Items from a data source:
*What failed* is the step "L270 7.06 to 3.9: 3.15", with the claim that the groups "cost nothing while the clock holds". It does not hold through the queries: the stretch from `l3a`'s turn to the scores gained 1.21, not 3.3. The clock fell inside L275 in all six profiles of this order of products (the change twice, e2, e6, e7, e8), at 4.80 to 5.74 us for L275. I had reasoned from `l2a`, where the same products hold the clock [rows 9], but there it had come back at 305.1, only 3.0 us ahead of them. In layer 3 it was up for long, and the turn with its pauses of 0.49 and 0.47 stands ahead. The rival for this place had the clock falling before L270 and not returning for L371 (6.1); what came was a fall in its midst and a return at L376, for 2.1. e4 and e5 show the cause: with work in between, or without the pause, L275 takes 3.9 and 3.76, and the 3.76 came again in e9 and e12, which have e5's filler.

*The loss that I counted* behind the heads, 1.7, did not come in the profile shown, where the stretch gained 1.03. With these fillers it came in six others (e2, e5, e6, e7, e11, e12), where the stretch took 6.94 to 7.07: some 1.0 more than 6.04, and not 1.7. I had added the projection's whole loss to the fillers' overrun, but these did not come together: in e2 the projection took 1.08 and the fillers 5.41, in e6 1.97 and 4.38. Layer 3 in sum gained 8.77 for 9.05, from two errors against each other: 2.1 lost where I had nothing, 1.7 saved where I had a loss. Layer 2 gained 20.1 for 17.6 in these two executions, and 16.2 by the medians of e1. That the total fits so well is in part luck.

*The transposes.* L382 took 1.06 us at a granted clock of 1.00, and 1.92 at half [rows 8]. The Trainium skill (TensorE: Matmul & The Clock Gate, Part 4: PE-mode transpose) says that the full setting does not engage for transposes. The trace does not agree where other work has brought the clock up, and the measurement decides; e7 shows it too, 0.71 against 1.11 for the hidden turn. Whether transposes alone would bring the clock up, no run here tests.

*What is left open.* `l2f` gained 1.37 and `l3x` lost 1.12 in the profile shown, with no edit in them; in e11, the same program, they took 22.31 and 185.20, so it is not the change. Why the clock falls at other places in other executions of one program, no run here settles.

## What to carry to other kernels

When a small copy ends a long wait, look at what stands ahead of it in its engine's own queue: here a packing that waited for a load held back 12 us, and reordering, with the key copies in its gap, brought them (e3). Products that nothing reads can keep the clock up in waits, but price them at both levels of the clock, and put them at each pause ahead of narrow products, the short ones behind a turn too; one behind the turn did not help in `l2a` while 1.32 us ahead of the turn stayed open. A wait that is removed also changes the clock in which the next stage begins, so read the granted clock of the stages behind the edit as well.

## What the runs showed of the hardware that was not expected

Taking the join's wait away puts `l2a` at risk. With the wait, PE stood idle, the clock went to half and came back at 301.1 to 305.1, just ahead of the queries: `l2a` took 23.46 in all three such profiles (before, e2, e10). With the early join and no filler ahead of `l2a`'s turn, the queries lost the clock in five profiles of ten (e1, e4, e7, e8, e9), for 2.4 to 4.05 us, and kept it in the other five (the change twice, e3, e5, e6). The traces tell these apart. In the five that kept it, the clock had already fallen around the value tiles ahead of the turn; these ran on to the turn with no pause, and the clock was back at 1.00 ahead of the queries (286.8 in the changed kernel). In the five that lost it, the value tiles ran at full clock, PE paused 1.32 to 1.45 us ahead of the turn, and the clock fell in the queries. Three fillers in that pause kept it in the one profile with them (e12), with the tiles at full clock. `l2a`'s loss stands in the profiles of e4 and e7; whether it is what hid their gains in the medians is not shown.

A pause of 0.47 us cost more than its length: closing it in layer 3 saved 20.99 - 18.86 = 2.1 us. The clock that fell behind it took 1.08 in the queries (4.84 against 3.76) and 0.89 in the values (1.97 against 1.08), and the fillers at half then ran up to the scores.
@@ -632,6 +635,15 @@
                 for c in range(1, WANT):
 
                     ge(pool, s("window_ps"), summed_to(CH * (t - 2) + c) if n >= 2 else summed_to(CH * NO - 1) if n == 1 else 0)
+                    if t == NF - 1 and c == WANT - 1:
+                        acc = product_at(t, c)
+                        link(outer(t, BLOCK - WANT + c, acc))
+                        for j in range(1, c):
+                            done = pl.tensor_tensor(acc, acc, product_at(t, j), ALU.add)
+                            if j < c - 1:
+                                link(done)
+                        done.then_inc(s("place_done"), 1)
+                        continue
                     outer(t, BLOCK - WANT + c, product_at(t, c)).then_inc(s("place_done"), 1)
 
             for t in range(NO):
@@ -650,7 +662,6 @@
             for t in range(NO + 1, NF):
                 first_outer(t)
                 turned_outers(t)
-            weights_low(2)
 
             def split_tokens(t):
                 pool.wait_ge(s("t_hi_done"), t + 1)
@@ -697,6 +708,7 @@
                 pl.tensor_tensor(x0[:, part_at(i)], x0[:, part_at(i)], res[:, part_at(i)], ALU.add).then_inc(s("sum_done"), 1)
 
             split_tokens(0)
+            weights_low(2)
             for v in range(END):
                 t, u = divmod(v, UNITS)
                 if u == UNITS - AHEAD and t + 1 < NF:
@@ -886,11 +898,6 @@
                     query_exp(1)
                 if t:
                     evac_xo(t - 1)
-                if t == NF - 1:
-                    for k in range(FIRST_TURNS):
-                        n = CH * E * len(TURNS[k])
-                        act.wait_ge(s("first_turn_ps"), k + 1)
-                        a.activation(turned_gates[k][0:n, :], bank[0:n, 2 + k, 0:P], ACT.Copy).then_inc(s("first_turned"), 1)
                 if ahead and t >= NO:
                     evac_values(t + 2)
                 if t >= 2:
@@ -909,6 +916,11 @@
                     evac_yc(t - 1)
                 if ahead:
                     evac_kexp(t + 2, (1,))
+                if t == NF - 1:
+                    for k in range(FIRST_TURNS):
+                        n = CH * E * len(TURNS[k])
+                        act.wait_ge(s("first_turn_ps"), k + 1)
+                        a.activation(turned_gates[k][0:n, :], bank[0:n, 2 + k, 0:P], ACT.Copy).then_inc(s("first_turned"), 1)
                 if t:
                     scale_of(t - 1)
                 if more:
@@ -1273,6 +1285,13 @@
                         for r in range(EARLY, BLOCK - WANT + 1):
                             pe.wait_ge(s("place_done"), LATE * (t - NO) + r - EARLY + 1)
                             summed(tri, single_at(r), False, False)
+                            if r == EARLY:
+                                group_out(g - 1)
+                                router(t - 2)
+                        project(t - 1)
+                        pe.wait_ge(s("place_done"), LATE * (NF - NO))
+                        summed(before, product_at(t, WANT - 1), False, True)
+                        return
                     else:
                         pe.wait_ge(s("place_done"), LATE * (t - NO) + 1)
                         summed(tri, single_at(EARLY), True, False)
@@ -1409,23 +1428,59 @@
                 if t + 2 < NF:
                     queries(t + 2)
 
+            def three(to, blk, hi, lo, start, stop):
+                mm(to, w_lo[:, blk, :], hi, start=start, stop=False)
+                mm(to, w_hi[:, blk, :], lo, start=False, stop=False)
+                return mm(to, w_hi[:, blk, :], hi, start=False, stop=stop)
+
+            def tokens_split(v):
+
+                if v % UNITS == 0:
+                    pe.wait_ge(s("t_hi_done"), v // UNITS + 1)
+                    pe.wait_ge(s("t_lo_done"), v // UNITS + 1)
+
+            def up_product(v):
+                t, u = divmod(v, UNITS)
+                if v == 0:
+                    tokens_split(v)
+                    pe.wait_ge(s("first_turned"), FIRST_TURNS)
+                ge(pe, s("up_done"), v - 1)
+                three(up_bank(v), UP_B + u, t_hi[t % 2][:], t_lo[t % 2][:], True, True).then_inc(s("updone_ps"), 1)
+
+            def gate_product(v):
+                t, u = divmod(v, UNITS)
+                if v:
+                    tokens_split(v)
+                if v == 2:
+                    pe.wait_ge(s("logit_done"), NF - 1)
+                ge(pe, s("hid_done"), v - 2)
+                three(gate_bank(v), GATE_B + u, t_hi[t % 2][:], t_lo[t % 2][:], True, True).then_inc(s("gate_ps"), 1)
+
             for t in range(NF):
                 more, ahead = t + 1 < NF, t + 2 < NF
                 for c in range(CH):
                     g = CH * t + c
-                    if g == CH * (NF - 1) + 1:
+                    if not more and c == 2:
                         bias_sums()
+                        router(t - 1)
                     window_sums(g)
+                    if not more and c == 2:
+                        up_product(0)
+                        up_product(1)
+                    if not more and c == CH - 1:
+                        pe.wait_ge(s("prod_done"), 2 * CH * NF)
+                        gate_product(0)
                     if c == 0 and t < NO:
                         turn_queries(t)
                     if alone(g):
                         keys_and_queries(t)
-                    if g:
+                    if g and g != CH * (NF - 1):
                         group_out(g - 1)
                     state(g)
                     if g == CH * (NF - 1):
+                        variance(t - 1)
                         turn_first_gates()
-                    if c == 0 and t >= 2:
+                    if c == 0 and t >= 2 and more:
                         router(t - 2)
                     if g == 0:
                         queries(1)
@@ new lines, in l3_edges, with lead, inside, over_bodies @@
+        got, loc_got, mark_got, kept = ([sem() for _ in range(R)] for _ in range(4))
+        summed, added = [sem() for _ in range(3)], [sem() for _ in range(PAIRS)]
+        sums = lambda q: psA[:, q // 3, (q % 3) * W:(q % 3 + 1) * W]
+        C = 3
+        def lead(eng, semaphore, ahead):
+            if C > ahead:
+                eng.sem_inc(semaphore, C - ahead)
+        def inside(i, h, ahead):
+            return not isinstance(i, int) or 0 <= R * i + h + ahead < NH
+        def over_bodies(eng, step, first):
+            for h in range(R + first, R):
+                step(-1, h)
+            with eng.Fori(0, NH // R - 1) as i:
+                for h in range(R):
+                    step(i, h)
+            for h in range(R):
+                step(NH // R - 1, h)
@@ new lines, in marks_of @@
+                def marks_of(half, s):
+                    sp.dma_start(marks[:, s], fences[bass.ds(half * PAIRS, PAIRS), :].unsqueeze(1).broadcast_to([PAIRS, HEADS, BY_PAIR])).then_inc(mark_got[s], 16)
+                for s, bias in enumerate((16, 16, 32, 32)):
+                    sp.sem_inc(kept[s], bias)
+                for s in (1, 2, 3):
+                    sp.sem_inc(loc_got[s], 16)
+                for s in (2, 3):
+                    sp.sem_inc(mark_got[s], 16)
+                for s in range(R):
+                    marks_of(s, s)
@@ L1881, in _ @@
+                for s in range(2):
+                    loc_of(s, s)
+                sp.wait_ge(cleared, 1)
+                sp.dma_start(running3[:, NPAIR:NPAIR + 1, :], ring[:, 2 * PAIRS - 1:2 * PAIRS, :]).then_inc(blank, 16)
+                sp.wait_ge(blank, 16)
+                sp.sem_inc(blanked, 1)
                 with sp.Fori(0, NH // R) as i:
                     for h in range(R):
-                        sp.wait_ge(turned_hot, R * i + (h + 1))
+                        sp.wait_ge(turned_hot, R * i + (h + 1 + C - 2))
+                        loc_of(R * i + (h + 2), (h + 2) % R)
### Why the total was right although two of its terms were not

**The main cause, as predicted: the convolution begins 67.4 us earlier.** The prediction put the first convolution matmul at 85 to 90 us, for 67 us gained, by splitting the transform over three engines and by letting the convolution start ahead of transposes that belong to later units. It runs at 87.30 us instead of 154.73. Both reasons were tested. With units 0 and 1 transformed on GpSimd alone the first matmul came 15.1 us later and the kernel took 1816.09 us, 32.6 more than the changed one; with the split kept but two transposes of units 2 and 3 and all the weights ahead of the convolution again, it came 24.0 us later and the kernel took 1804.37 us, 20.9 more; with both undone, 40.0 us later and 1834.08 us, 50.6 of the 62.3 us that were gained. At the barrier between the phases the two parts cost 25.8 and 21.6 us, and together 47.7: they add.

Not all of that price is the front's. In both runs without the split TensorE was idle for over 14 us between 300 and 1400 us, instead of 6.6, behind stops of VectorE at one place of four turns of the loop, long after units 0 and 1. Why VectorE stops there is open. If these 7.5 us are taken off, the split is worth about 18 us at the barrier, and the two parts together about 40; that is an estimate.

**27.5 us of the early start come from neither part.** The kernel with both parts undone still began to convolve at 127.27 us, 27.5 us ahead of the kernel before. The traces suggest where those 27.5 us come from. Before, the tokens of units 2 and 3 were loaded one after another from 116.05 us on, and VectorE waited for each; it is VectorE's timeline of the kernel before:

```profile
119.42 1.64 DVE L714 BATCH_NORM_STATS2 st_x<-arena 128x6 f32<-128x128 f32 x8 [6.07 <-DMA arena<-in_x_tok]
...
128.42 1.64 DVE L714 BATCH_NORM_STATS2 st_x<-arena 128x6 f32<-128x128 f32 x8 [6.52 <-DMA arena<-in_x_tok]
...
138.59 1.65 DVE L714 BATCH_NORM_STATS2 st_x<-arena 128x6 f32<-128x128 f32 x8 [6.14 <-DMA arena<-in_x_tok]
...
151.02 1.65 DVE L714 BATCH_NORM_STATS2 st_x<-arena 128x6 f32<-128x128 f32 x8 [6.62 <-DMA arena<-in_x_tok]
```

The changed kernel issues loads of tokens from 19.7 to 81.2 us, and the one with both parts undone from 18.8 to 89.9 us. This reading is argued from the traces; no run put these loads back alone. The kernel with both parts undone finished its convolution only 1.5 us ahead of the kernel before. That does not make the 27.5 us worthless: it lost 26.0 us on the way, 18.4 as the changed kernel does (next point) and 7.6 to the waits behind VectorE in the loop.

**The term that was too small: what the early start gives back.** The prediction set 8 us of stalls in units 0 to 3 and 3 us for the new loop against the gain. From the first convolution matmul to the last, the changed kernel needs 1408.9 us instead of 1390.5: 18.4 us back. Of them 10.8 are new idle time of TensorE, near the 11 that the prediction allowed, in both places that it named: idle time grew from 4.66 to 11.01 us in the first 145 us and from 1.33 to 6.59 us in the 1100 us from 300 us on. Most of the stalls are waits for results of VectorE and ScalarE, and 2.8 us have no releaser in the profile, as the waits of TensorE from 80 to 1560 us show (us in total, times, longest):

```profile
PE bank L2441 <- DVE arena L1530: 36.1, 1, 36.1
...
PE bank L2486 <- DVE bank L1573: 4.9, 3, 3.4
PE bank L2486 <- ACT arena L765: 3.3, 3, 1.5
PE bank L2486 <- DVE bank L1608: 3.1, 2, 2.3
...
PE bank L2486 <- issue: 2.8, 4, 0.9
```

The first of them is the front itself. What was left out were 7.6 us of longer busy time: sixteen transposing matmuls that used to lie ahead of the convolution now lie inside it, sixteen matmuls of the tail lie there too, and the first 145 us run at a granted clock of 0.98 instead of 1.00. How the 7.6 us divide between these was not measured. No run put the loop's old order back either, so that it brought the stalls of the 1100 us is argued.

§ **Activity**
Give the exact lines, and only those, from the line containing "sp.wait_ge(turned_hot, R * i + (h + 1))" through the line containing "### Why the" in the entries above.

§ **Answer to this exercise**
-                        sp.wait_ge(turned_hot, R * i + (h + 1))
+                        sp.wait_ge(turned_hot, R * i + (h + 1 + C - 2))
+                        loc_of(R * i + (h + 2), (h + 2) % R)
### Why the total was right although two of its terms were not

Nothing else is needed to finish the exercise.